In future though, it can see disruptive new technology actually kicking the process along, perhaps into the core.

  • Network Functions Virtualisation (NFV) and Software-Defined Networking (SDN) are emerging technology developments that might enable and encourage core network sharing in the future, depending on how standards and OEM products/services evolve.

It's all to do with the costs

All this activity stems from an overriding need to reduce costs dramatically and maximise the savings as the industry is driven by data traffic growth - a dynamic we all understand.  But why haven’t telcos chased the same sort of cost savings by offering and/or buying capacity from each other on a wholesale basis. From the outside looking in, such arrangements would offer a cleaner/clearer commercial interface, but industry experience seems to show that operators give these arrangements a wide birth.

Perhaps it’s because wholesale relationships, right across the telecoms landscape, are  often  shotgun or arranged marriages rather than love matches - often being brought into being for regulatory reasons, such as virtual unbundling or MVNO establishment (both just forms of wholesale capacity buying).

“The big problem with wholesale deals is that, usually, one of the parties ultimately has no control.”  says Chris Buist, director at consultancy Colegeo.  “There is always a suspicion that they’re not getting the rock-bottom price.  With sharing you can set things up so that you know you’re both sharing equally, be that in pain or gain.”

So is sharing really on the up and up?

“If you go back 5 or 6 years some operators were starting to think about  it… now people are still either thinking about or they’re actually doing it!”

Isn’t it tricky to engineer the actual deal, to think through all the implications and issues?

Yes, but we find that sharing is about what are you going to include - for instance, very often partners exclude small cells as these are a basis for competitive advantage.

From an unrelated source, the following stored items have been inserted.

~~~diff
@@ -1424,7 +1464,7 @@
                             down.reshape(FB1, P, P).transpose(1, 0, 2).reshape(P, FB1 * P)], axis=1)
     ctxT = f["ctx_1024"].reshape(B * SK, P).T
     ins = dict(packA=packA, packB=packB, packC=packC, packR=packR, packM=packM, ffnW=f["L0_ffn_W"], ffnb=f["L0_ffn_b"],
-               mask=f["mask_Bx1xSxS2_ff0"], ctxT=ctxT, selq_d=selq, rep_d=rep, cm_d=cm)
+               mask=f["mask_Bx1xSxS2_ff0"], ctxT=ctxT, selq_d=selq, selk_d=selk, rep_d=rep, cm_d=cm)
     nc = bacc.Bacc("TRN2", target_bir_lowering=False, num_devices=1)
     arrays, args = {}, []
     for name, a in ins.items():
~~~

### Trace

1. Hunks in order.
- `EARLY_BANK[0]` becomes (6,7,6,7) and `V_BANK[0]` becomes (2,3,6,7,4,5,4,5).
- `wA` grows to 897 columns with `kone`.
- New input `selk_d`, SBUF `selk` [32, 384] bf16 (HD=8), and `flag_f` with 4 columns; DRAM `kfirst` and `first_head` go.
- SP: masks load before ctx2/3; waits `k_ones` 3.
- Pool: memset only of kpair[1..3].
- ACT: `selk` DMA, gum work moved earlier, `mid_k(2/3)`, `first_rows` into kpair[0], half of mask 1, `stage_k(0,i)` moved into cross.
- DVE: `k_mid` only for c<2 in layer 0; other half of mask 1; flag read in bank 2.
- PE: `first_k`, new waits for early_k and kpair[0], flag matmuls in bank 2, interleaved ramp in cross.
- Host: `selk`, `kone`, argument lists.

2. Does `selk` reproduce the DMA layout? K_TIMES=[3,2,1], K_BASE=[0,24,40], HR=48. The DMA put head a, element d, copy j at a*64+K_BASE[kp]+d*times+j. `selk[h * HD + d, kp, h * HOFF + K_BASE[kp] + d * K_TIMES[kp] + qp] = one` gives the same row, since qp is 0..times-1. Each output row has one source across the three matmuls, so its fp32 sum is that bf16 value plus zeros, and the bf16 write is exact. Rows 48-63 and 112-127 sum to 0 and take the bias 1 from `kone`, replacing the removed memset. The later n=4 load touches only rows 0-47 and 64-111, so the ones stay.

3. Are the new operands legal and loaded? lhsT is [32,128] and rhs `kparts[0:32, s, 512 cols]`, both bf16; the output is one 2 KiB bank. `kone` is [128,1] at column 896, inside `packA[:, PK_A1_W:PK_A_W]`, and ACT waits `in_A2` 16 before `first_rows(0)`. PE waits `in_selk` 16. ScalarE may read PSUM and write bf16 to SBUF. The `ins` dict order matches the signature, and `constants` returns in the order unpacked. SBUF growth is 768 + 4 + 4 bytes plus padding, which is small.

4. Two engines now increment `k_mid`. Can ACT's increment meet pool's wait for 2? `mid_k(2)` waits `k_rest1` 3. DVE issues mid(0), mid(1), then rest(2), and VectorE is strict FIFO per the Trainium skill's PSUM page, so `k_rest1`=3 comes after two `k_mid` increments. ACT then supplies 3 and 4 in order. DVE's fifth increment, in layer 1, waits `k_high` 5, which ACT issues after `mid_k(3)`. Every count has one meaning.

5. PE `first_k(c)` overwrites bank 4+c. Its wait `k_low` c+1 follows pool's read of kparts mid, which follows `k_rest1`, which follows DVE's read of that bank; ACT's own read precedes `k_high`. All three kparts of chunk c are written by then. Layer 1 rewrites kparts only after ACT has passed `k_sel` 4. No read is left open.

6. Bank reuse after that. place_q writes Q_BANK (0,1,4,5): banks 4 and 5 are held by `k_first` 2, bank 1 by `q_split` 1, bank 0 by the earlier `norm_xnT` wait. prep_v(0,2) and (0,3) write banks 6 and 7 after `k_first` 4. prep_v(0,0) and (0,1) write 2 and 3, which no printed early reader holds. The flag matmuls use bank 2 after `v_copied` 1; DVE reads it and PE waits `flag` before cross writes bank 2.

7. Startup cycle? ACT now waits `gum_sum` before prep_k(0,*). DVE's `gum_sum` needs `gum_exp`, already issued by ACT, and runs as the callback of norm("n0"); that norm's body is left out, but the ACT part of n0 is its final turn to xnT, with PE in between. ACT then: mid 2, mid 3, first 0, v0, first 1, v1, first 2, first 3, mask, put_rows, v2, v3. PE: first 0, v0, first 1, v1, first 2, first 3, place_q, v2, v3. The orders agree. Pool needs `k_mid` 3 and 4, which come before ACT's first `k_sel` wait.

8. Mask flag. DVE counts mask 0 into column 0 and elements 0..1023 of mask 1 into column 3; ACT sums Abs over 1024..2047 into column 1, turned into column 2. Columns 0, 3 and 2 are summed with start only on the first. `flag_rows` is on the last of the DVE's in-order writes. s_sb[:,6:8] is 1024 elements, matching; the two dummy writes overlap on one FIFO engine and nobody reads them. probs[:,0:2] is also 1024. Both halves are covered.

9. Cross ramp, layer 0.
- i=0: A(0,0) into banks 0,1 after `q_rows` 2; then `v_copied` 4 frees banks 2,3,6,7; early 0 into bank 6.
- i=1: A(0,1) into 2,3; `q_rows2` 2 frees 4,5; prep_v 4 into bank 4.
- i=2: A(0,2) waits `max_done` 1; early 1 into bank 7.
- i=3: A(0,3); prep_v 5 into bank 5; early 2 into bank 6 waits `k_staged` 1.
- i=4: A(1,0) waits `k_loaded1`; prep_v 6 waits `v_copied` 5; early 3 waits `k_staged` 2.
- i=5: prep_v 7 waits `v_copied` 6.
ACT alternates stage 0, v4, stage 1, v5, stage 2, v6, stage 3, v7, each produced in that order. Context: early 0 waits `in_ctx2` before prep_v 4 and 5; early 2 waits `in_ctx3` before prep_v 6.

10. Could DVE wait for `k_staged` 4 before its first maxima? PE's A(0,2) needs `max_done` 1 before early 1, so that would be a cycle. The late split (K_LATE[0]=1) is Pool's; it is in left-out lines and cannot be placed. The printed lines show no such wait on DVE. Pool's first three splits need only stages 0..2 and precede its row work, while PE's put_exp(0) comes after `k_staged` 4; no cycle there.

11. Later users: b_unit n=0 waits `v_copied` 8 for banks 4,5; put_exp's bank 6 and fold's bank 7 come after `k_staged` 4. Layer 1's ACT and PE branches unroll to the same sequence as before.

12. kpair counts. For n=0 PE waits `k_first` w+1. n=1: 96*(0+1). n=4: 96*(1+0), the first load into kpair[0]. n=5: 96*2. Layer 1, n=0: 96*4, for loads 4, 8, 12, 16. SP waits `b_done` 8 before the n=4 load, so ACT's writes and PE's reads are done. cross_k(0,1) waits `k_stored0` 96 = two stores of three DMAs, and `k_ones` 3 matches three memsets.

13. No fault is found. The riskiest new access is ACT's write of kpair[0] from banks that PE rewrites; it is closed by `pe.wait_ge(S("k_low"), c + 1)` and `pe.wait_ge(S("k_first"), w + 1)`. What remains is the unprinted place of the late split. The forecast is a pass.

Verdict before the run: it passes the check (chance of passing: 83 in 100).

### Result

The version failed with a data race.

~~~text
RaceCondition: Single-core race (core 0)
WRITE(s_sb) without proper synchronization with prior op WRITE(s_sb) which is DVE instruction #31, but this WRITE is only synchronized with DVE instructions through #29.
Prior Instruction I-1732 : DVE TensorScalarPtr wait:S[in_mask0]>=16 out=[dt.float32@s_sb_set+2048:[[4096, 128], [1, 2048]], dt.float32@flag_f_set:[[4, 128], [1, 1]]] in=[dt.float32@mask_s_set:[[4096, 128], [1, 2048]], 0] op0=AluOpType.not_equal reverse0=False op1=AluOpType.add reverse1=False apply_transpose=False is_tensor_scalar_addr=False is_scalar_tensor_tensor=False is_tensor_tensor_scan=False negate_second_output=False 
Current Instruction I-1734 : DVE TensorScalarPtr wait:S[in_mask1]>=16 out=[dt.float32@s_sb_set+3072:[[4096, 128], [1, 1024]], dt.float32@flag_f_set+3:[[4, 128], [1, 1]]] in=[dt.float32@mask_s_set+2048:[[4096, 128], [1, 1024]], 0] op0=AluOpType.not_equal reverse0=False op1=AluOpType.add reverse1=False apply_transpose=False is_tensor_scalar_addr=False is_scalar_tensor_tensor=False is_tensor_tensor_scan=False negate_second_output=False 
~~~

And they often exclude the metropolitan areas as well. As of today the scope of the deals vary quite a bit - people don’t throw everything into it and you could share with more than one player. “

So could sharing could be part of a settlement which prevented two mobile operators from consolidating? “It could,” agrees Chris, “although some regulators will be wary of this since what’s happening in Denmark - there you had two operators who created a shared network and a few years’ later have come back saying they want to merge!”

So it’s not as if network sharing deals are easier to engineer. According to Chris up to 20 to 30 per cent of all mooted sharing deals either don’t progress or fail.

Why? “Cultural clashing is the big one.  Large operators talking to a small operators always think they’re going to lose competitive advantage. And sometimes the stronger partner starts to lose its nerve, thinking that it’s giving away too much.”

“People often believe that their coverage is so much better than the other guy -  but that’s rubbish. We point out that it can be matched,” it’s just a matter of time.